Gap junctional communication between the oocyte and the surrounding somatic cells regulates oocyte meiotic maturation. (A) High levels of cyclic adenosine 3′, 5′-monophosphate (cAMP) in the oocyte inhibit meiotic maturation in mammals. The inhibitory cAMP is produced by the oocyte itself via the activation of the GPR3/Gs/adenylyl cyclase pathway. Guanosine 3′, 5′-cyclic monophosphate (cGMP) produced by the cumulus somatic cells flows through gap junctions into the oocyte to inhibit PDE3A, the phosphodiesterase responsible for the hydrolysis of cAMP. The oocyte stimulates the expression of natriuretic peptide receptor 2 (NPR2) (red), a guanylyl cyclase, in the cumulus cells. Mural granulosa cells induce the generation of cGMP by secreting the NPR2 ligand, natriuretic peptide precursor type C (NPPC) (green). Binding of luteinizing hormone (LH) to its G protein-coupled receptor (GPCR) (blue) reverses the inhibition of meiotic maturation by decreasing the synthesis of cGMP in the somatic follicular layer and by blocking its diffusion through gap junctions. (B) In C. elegans, the Gα_o/i pathway in gonadal sheath cells (blue) leads to the inactivation of adenylate cyclase 4 (ACY-4) and subsequently protein kinase A (PKA) in the absence of sperm. This inhibition is postulated to stabilize gonadal sheath-to-oocyte gap junctions composed of innexin (Inx) proteins (Inx-22 and Inx-14), and thereby allow the influx of a negative regulatory signal into the oocyte, which blocks MAP kinase (MAPK) activation and meiotic maturation. In parallel, the VAB-1/Ephrin Receptor in the oocyte inhibits MAPK and oocyte maturation. Sperm-derived major sperm protein (MSP) antagonizes both the sheath Gα_o/i and oocyte VAB-1 signaling pathways, while simultaneously activating the sheath Gα_s pathway, resulting in MAPK activation and meiotic maturation.

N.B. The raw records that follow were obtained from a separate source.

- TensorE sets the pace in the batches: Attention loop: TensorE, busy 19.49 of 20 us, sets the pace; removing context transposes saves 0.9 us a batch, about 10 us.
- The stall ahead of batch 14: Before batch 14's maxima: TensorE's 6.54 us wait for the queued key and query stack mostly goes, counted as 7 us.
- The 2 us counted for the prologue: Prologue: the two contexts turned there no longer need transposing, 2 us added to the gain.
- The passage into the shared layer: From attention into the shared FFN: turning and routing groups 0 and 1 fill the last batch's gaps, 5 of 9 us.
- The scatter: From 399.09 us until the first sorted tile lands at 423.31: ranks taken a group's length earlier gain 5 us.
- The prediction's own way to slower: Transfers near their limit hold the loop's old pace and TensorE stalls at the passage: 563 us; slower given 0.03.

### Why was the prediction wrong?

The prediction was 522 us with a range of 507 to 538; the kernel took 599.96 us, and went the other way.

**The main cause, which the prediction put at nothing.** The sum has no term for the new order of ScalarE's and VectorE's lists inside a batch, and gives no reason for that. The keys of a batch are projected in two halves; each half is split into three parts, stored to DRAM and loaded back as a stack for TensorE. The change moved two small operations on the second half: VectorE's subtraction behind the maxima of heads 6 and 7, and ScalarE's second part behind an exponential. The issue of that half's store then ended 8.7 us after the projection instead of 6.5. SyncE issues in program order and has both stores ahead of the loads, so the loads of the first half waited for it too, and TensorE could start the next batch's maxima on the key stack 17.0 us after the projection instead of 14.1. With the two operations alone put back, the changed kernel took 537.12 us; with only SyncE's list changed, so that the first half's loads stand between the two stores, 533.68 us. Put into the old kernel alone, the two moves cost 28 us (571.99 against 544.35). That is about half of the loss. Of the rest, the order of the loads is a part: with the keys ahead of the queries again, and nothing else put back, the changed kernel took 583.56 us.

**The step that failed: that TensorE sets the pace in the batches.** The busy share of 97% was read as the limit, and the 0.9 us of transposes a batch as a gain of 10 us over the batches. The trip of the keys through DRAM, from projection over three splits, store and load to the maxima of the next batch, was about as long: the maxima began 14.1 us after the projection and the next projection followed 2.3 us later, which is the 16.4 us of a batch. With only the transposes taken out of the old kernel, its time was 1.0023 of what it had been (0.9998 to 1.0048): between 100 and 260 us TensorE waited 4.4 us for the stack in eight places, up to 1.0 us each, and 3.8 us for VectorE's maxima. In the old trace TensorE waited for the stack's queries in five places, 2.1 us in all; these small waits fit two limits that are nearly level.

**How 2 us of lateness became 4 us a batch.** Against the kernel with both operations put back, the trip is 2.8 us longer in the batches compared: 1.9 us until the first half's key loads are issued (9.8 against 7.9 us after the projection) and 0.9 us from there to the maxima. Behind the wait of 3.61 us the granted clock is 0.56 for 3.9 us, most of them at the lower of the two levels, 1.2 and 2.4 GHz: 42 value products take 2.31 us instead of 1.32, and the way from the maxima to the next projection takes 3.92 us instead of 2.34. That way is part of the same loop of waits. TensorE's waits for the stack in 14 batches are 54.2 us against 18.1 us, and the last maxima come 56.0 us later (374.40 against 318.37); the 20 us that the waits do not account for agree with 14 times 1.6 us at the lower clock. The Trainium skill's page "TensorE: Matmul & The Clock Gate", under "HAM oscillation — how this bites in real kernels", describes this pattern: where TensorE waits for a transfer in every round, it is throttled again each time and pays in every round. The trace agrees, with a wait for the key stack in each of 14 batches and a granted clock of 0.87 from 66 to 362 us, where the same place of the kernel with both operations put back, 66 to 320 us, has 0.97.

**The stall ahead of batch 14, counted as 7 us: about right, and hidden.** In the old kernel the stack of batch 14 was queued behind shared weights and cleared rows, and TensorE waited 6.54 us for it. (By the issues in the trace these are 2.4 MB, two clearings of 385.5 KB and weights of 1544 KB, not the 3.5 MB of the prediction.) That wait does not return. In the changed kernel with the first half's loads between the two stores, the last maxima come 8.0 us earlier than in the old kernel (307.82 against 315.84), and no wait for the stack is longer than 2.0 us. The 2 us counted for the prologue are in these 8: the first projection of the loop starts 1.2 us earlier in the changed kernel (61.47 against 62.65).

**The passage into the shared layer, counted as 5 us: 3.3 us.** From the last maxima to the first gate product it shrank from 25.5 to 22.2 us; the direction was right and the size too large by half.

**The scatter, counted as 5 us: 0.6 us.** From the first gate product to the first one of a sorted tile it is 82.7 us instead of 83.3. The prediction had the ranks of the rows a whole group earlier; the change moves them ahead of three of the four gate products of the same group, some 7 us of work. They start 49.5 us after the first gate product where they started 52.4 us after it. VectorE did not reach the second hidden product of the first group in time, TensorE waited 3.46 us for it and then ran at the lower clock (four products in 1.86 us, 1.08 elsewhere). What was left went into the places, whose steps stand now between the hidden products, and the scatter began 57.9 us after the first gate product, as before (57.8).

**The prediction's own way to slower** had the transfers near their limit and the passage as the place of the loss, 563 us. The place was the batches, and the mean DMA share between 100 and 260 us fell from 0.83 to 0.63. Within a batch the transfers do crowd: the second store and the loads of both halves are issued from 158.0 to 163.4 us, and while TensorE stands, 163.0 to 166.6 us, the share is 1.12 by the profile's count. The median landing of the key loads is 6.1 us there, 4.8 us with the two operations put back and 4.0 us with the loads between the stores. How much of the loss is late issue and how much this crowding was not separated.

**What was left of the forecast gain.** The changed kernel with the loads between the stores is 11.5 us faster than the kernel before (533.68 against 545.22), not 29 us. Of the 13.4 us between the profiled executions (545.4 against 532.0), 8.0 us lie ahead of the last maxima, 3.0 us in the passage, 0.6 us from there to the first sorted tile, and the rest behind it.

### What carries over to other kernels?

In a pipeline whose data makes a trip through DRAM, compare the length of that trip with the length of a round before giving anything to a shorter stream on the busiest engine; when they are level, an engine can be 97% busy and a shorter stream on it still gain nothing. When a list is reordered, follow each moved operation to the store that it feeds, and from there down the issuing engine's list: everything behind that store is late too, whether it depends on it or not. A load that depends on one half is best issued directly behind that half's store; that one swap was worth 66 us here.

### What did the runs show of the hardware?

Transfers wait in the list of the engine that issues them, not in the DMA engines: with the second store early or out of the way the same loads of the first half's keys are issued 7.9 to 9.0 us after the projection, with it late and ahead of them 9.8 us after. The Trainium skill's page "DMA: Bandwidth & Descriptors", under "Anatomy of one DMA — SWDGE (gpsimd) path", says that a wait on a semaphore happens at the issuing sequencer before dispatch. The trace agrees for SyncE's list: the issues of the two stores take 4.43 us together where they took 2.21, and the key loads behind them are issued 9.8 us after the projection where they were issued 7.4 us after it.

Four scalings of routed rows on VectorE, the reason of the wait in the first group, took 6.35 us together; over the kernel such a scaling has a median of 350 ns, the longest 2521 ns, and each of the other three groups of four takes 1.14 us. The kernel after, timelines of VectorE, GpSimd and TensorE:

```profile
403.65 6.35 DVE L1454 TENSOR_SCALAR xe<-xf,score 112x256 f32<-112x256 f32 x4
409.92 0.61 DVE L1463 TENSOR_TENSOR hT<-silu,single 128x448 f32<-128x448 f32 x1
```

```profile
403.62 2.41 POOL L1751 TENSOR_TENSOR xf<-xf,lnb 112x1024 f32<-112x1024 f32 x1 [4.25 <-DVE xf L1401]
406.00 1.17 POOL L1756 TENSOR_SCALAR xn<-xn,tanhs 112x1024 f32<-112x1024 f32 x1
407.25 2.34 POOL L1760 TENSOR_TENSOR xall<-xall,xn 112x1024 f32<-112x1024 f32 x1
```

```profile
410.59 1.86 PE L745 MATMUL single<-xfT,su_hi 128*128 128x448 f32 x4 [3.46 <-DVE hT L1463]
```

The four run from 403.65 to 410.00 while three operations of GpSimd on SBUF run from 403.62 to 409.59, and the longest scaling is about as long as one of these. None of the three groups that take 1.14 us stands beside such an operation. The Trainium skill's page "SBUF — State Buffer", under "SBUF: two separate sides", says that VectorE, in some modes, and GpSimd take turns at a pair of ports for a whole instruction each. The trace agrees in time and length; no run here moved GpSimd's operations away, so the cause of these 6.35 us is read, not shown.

It is hypothesized that the Gα_s pathway destabilizes sheath-oocyte gap junctions. The nuclear POU homeodomain protein is required for proper differentiation of gonadal sheath cells. (B, Adapted from Govindan et al. 2006 and Sun et al. 2009; reprinted with express permission from Qing-Yuan Sun and David Greenstein, respectively.)

Figure 4.

Regulatory genes affecting meiotic maturation in Drosophila. Evidence in Drosophila suggests that high levels of Cdk1/Cyclin B activity are required for meiotic maturation. The Polo kinase phosphorylates and activates the phosphatase Twine/Cdc25, which in turn phosphorylates and activates Cdk1. Before nuclear envelope breakdown (NEB), Matrimony sets the timing of meiotic maturation by inhibiting Polo activity. Endos positively regulates the timing of meiotic maturation by regulating the levels of Polo and Twine/Cdc25, which are required to promote Cdk1/Cyclin B activation. Independently, Endos inhibits the predicted E3 ubiquitin ligase Early Girl. The Greatwall kinase also inhibits Polo.